Today I have been thinking about success.
I tend to be a bit critical. Sometimes of others. But I am most critical of myself. At the risk of sounding like a complete loon I will tell you — after I lead a small group or speak to a large group or participate in a Bible study or lead a children’s program or attend a meeting or (for the LOVE!) have a normal, everyday conversation, I replay every detail in my mind and analyze it all. I chastise myself for wording this thought the wrong way or for blurting out something without thinking it through. I beat myself up for talking too much, for saying that sarcastic comment, for making that joke that someone could have taken the wrong way.
I have a pretty finite idea of what success looks like. Success = top performance. Success = perfection. Imperfections, mistakes, putting my foot in my mouth — all of that = failure. And as I drive home from wherever or lie down to sleep at night, my brain whirs with the replay of failures. I don’t want to be a satan-behind-every-rock kinda girl, but I really believe this is part of what he does to debilitate us. The Bible calls him our accuser. He shoots fiery darts of accusations at us. Some of those whispers in my head telling me how I came up short again, how I flubbed this one up — some of those whispers are from my own overanalytical, neurotic self. But some of those whispers certainly come from the enemy who wants to paralyze me with fear of more failure.
And so I must recognize those whisper-thoughts as the lies and hatefulness that they are. The Bible calls this taking thoughts captive to the obedience of Christ.
In the quiet moments, in the aftermath of my interactions with others, when those whisper-thoughts are attacking me, I have to breathe a deep breath. Then when my brain has enough oxygen to fully function, I have to remember that my definition of success is just plain wrong.
My math is a bit fuzzy. You see, real success does not equal perfection. Real success allows for failure and growth and authenticity and vulnerability. Real success allows for merciful moments of redemption amidst the flaws and failure — because that is when we often see God’s hand at work. Real success is not about my saying all the right things and being in control. Real success isn’t about me at all. Real success is all about allowing for God’s plan to prevail.
God’s kingdom is a sort of upside-down kingdom. His math isn’t exactly like our math. The definitions in His language aren’t the same as our definitions. God’s kingdom is a kingdom in which the first are last and the last are first. The lowly are exalted and the high and mighty are humbled and made low. Our weaknesses are exactly the best places for His strengths to show up and show off.
You see, when we’re doing life with God, our failures don’t negate success; our failures become opportunities for God to work. His speciality is making good from everything. He promises He will! When we love Him, He works everything out for our good and His glory.

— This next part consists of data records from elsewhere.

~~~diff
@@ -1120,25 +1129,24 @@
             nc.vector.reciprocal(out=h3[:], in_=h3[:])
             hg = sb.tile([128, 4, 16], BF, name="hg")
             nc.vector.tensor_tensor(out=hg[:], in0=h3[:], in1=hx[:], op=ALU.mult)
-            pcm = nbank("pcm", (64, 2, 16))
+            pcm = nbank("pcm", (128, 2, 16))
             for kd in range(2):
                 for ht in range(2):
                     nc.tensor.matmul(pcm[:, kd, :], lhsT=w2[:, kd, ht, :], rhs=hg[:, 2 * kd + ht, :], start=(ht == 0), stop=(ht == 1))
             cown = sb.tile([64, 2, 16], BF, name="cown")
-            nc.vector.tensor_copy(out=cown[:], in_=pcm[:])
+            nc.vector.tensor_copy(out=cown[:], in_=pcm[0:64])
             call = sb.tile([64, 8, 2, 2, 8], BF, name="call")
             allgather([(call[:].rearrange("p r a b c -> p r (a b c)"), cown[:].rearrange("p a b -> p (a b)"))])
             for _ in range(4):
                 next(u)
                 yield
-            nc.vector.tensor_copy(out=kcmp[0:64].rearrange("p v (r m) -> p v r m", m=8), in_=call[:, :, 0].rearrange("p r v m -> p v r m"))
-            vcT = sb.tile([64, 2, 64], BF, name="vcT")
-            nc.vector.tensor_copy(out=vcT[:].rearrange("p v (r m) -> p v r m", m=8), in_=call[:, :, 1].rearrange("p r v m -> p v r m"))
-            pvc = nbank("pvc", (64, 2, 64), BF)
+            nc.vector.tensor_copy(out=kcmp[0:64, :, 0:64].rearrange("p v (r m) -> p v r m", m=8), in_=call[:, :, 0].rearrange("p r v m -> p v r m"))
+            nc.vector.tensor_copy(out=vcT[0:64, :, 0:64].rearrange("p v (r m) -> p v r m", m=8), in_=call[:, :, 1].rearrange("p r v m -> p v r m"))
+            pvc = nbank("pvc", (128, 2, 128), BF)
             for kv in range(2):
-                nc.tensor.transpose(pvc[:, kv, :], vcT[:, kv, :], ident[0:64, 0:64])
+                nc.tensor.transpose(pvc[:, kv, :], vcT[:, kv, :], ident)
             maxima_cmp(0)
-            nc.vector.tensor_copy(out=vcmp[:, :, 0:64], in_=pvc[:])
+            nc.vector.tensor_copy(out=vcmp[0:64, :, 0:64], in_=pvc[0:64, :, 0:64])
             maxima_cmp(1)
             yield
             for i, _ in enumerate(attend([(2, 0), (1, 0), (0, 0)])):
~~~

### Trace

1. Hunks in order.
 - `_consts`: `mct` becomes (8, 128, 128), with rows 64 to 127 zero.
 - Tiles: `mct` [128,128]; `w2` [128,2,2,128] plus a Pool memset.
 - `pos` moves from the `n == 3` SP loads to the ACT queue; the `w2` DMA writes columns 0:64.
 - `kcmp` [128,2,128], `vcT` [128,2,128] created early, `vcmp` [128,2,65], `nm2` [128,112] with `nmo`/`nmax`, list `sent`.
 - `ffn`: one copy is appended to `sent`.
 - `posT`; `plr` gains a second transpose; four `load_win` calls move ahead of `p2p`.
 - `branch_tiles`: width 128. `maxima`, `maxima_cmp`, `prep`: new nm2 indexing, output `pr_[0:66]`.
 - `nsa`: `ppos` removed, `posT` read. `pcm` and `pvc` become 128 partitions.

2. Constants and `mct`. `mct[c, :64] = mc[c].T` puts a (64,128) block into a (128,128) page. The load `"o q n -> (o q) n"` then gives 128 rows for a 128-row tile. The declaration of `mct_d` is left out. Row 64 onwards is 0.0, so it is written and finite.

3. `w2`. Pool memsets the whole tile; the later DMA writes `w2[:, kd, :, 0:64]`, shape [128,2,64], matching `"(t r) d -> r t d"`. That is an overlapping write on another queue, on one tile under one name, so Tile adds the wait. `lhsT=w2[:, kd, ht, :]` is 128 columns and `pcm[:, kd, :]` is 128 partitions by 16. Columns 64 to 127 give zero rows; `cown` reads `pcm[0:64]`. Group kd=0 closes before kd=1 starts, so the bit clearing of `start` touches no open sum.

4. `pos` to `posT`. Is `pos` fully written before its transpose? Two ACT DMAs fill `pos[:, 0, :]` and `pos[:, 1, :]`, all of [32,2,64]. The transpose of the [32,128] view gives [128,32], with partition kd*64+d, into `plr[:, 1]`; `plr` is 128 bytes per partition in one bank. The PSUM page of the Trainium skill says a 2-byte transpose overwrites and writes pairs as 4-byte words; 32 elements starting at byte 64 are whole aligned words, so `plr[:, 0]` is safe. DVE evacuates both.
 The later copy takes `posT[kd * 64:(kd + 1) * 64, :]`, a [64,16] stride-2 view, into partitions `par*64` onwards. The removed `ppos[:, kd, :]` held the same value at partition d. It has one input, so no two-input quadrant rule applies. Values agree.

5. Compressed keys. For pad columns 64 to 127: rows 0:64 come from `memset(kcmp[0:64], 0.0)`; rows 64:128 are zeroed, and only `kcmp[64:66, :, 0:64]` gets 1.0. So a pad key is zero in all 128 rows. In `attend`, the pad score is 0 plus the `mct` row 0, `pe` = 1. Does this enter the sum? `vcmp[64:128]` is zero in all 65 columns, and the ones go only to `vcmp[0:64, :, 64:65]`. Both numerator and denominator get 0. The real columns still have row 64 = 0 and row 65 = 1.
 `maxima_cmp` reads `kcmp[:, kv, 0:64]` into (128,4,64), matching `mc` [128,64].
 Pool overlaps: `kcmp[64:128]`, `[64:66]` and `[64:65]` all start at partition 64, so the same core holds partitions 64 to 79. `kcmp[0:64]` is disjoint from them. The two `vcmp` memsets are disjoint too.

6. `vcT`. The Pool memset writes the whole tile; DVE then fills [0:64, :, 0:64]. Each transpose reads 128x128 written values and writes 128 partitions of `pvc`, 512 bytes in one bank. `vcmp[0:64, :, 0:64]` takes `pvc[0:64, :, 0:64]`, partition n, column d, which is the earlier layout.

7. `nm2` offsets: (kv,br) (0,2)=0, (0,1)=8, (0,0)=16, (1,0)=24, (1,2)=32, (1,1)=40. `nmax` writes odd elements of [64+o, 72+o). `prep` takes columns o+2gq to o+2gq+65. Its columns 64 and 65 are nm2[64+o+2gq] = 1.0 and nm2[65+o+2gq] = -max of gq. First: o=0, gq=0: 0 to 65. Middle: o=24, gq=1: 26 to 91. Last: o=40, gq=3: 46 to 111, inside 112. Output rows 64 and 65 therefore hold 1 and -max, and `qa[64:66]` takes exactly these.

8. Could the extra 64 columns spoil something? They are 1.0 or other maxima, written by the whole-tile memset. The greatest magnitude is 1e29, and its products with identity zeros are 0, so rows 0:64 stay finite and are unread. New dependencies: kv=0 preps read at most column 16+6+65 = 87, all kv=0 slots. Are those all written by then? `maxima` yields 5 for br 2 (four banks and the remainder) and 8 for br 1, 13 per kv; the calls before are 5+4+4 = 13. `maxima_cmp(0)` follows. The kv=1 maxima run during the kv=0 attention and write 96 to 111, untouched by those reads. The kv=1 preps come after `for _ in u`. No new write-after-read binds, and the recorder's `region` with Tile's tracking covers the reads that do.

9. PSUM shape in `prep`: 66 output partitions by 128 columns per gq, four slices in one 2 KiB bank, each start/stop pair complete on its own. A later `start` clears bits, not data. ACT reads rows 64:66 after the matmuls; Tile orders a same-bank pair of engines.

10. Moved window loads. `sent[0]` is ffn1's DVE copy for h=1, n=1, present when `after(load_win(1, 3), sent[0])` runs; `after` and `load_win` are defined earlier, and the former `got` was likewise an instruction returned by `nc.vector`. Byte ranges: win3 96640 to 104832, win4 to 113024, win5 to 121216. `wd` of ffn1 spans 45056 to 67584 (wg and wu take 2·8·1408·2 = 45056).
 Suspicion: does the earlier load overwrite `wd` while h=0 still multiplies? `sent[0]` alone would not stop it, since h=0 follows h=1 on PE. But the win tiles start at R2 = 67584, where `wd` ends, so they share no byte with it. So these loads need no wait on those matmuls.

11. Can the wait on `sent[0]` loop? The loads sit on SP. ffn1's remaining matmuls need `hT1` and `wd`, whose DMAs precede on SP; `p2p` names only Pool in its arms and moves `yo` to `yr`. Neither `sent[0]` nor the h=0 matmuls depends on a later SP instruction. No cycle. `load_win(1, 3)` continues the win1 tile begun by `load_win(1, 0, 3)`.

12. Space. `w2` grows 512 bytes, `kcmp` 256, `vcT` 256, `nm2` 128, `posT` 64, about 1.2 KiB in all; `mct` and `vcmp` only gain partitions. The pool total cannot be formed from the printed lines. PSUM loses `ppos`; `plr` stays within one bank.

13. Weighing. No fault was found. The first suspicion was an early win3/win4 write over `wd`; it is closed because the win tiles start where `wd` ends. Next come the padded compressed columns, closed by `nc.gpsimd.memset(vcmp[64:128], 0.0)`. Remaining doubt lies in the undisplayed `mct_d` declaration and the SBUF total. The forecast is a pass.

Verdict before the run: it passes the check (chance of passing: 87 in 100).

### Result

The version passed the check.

So I don’t have to do the slow-motion replay after every conversation and interaction. When the critical whispers in my head start aiming their fiery dart-words at me, I can capture those thoughts and breathe truth onto them, extinguishing them. True success is about God’s working in every situation to bring good for us and glory for Himself. And any failure of mine isn’t big enough to stop God from doing His thing. That’s the truth!